Limerick, Ireland
Michele Horrigan, Factory Obscured by Fog, 2007, photograph, 96 x 128 cm, DVD on flatscreen TV, 29 minutes 55 seconds, DVD projection with sound, 4 minutes 57 seconds

Michele Horrigan

b. 1978, Ireland

My artworks frequently interrogate notions of environment and landscape. I aim to set up a kind of theatrical relationship to my subjects that probe and locate specific circumstances and values of representation. Nature Obscured by Factory / Factory Obscured by Fog investigates the social and environmental impacts of the Aughinish Alumina factory. This refinery is situated on Aughinish Island on the south side of the Shannon estuary, between Askeaton and Foynes, twenty miles downstream from Limerick city. Opened in 1983, it produces 1.8 million tonnes of alumina yearly, making it the largest factory of its kind in Europe.

Extracts from newspapers and media reports are displayed on a television monitor to tell of the debate surrounding the deaths of agricultural livestock, toxic deposits in the soil, and harmful sulphur emissions, all attributed by local farmers to the factory’s activities.
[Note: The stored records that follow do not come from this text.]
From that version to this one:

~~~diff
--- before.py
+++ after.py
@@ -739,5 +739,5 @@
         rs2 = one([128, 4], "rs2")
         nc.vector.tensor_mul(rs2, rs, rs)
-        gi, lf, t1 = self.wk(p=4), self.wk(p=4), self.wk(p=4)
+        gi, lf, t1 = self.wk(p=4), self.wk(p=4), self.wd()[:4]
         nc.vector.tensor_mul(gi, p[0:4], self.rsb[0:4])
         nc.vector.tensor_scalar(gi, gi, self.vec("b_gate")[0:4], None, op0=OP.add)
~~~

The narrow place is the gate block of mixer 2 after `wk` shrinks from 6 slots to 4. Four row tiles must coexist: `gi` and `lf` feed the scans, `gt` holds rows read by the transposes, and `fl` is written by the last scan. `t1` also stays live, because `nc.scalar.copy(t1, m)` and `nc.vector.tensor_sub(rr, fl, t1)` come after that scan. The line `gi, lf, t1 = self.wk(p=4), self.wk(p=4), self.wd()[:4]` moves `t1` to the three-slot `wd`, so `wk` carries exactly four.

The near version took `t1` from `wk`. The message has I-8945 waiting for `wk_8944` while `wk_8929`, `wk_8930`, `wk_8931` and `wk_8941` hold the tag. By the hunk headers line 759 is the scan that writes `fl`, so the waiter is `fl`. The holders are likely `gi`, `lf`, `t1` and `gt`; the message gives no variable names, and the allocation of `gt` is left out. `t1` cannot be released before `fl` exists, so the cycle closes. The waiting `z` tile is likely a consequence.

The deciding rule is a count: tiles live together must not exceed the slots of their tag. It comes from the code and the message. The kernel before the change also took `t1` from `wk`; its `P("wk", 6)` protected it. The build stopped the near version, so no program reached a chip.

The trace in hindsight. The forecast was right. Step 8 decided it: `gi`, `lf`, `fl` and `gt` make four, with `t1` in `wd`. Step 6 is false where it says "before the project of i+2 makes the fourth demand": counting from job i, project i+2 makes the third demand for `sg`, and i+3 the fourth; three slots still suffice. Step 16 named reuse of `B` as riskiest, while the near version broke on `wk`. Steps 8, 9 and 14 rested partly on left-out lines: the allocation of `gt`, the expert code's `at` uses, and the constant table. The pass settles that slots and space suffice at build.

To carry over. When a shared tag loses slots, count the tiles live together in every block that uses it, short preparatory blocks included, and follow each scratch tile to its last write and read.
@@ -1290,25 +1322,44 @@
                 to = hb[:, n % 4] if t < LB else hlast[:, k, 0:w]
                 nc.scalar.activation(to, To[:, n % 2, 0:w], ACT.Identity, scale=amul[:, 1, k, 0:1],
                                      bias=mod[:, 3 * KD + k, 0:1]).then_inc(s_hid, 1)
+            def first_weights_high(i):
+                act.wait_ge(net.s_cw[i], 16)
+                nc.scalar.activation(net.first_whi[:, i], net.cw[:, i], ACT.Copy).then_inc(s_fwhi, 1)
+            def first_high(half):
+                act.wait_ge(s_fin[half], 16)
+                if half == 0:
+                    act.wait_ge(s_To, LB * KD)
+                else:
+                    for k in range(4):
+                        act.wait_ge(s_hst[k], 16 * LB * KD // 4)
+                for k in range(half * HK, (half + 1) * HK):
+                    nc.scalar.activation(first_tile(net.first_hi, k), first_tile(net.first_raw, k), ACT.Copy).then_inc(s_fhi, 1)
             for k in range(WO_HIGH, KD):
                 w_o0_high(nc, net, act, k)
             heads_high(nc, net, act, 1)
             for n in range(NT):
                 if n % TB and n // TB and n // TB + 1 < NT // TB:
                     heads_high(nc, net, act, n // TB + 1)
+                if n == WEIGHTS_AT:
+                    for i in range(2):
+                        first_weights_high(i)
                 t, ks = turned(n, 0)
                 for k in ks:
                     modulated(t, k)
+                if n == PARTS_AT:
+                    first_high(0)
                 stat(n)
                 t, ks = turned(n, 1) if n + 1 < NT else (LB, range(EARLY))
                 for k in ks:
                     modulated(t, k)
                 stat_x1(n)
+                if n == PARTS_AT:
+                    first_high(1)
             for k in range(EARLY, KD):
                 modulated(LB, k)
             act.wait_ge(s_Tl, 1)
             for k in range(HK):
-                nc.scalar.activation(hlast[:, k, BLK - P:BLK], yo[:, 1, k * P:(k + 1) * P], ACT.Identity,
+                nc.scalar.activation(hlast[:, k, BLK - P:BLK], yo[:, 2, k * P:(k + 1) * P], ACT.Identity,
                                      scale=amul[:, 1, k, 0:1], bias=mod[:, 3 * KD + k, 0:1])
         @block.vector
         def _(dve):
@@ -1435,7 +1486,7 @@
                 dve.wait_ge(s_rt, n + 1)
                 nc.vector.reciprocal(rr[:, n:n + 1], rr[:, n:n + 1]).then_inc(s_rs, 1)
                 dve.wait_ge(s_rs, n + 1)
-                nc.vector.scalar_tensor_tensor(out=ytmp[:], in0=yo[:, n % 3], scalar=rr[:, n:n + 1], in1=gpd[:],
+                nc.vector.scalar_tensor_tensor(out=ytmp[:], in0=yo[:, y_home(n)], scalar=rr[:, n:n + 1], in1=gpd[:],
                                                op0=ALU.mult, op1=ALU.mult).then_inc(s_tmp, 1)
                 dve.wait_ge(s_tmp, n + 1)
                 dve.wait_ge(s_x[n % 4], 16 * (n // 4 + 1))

A projected video shows wildlife in the locale, in a buffer zone around the factory’s perimeter, where horses quietly graze, birds greet the dawn, and ducks swim on the water in the shadow of the factory. A photograph presents a view of the factory, with a morning fog obscuring any sign of industrialisation. This hazily atmospheric view points at the further complexities at the site between nature and industry, economy and environment.